I’m no expert in ancient Egyptian medical texts. I’m not a geologist or an archeologist. I only know that there was a reason that our people told the stories and taught each successive generation the importance of teaching it to the next. I don’t think I need a complete scientific explanation of the events. Without meaning to demean the genuine work of scientists, it doesn’t really matter to me whether or not scientists find a historical basis for the scriptures. The truth in the text is not dependent upon geological or archeological evidence of the events of 3,500 years ago. The truth is that our people discovered the presence and deeds of God in the events of their lives.
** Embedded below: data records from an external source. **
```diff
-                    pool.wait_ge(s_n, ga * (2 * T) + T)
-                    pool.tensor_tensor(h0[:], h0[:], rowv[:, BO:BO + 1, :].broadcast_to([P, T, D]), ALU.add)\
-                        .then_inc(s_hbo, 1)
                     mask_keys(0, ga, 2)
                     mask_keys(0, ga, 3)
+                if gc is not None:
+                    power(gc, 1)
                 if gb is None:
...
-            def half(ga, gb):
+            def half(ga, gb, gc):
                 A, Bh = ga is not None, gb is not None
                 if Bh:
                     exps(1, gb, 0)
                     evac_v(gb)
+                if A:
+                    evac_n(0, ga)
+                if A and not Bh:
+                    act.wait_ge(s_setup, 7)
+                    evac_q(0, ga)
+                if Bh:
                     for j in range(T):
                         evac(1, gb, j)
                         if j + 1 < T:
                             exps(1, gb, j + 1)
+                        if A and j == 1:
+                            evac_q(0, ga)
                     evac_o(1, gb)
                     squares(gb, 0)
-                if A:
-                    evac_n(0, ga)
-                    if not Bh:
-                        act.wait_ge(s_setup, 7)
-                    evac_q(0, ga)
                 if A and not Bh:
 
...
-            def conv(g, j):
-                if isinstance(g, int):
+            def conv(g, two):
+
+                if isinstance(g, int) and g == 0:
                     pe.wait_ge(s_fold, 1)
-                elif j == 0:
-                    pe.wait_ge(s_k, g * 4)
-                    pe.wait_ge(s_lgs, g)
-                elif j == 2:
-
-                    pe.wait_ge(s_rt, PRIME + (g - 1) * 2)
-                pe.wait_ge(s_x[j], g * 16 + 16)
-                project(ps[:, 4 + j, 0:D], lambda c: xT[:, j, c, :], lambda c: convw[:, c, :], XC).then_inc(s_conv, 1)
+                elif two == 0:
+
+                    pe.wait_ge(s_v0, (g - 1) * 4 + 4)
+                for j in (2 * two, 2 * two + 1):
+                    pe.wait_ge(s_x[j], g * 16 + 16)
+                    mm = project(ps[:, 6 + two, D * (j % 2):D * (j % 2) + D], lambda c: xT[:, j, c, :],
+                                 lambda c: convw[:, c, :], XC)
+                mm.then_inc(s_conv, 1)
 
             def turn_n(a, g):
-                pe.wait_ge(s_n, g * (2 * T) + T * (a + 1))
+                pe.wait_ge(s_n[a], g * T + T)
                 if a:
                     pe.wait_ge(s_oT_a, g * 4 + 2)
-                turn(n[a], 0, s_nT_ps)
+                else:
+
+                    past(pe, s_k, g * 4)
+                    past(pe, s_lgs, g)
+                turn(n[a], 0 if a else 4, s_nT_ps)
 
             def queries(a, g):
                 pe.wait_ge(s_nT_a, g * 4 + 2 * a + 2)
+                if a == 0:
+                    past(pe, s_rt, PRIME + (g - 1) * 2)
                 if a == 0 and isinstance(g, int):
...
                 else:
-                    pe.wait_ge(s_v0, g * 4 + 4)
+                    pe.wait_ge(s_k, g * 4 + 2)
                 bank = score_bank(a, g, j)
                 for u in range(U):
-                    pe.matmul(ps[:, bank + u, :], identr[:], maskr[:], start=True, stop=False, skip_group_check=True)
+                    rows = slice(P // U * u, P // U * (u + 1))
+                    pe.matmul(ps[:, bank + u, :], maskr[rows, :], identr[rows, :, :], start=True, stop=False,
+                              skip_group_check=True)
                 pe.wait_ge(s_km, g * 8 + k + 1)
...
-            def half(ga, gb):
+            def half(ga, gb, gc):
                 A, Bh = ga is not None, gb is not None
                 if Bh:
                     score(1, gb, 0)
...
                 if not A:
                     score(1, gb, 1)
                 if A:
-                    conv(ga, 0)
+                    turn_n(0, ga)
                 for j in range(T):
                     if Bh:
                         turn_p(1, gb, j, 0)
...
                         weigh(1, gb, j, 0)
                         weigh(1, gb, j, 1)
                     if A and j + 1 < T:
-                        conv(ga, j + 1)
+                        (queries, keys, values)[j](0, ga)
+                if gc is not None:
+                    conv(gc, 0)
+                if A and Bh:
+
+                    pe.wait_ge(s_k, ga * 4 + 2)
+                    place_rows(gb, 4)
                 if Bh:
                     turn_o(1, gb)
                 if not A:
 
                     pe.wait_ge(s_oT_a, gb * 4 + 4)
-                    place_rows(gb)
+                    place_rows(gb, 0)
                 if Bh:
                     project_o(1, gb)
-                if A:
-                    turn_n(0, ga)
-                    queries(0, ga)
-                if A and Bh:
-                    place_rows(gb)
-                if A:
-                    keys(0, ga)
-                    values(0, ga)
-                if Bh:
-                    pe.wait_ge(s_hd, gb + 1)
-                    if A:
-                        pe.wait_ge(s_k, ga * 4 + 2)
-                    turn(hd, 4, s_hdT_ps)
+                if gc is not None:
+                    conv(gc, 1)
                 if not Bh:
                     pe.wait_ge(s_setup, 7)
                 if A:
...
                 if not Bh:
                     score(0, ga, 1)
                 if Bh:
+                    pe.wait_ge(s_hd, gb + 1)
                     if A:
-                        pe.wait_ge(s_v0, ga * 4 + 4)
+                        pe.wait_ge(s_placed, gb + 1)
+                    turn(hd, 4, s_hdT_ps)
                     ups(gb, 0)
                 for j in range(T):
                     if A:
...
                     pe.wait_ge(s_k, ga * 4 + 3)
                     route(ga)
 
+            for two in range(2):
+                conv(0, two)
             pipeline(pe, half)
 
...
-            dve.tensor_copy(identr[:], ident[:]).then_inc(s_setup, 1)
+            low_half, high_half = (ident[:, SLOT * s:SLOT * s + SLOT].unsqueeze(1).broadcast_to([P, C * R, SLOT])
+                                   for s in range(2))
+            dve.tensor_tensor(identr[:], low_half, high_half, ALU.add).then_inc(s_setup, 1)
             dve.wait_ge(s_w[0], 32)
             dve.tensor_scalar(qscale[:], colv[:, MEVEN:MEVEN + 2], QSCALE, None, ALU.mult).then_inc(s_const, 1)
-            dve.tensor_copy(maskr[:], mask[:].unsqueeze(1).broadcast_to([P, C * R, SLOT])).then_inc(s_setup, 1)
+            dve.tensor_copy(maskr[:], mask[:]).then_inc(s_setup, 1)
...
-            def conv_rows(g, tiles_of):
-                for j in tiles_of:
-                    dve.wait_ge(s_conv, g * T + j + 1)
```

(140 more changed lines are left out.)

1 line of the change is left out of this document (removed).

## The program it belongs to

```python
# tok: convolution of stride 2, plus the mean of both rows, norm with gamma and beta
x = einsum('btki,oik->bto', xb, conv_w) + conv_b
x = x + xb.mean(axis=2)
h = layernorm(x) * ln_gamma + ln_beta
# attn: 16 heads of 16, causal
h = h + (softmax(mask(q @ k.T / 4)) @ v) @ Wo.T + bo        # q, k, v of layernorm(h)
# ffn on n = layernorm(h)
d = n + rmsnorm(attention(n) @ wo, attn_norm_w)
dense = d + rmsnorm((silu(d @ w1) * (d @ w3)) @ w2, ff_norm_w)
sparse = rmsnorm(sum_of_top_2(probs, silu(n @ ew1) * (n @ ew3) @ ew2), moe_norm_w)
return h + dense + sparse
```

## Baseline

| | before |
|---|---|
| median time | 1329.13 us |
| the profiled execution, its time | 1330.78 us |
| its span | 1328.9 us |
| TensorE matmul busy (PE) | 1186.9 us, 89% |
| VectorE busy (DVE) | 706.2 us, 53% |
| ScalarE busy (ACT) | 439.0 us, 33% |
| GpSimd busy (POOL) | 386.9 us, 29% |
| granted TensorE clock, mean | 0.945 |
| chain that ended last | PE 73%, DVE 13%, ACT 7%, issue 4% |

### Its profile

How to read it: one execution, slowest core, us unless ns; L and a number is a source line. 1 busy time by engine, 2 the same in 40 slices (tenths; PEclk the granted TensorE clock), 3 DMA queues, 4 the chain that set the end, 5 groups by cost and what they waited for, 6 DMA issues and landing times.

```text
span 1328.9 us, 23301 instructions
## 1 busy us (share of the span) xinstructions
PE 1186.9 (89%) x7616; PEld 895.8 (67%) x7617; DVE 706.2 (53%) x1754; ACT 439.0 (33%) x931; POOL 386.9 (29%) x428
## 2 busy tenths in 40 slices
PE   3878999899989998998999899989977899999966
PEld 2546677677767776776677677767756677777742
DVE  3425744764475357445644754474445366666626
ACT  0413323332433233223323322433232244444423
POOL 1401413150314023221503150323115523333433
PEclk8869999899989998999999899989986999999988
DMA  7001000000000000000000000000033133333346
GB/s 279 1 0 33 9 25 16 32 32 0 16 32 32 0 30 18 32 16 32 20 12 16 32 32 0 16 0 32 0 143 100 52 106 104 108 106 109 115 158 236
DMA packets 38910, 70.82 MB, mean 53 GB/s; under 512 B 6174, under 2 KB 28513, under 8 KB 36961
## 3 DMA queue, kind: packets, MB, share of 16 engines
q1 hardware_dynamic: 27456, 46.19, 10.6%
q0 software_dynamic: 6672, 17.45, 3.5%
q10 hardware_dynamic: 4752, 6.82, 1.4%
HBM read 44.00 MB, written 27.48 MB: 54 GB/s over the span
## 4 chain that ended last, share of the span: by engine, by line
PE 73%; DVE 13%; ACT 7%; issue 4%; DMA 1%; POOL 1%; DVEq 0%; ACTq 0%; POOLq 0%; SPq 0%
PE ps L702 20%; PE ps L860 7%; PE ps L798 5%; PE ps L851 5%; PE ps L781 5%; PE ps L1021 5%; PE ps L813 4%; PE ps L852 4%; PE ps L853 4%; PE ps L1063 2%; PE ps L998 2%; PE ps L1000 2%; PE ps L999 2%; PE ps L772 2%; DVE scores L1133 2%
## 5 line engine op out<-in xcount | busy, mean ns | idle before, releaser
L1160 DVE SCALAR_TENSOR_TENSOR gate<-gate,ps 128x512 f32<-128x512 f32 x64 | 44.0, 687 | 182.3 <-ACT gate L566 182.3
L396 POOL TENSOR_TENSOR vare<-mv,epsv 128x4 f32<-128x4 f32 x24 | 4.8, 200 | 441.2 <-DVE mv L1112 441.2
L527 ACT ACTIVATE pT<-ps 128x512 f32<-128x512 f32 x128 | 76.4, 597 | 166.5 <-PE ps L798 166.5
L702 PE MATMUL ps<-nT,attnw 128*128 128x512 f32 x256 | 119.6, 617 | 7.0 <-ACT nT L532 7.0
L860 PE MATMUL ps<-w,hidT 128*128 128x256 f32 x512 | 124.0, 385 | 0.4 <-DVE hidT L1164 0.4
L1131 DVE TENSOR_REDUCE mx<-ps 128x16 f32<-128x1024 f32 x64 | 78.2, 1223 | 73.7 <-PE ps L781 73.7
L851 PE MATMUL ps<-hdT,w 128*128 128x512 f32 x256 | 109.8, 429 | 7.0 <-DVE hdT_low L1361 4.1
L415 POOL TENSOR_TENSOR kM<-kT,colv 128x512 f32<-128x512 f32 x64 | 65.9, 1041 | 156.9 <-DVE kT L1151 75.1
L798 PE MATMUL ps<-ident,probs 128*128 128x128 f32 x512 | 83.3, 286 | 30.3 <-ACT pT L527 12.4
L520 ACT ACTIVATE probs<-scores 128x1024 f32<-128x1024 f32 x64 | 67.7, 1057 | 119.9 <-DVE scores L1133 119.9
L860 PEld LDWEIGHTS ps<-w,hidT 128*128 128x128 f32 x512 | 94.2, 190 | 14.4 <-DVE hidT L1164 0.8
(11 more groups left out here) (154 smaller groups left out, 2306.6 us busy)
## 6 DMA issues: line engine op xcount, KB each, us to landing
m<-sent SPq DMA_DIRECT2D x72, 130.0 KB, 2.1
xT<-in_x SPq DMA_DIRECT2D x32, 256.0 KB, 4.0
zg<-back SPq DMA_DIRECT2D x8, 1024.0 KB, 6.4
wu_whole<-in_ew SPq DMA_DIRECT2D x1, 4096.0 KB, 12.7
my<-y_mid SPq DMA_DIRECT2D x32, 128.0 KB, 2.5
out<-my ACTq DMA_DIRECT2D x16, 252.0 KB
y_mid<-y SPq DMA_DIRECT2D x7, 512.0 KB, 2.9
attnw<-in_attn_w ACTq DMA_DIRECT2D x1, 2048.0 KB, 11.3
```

We have inherited the faith and confidence of people who are convinced that God is on the side of human freedom and that we are called to continue that legacy of freedom for all people in all generations. Our stories teach us that God is a liberator of humans.

From time to time, I pay attention when people approach our stories from another perspective. I am genuinely interested in learning more about the reasons our people have been so careful to preserve those stories, but my faith is not dependent upon some scientific discovery or another theory that might explain those stories. My respect for the ancients who told those stories and preserved them for our time is not dependent upon scientific corroboration.

I intend to take seriously the commandment to teach these stories to our children and grandchildren and to examine them for the truth they carry.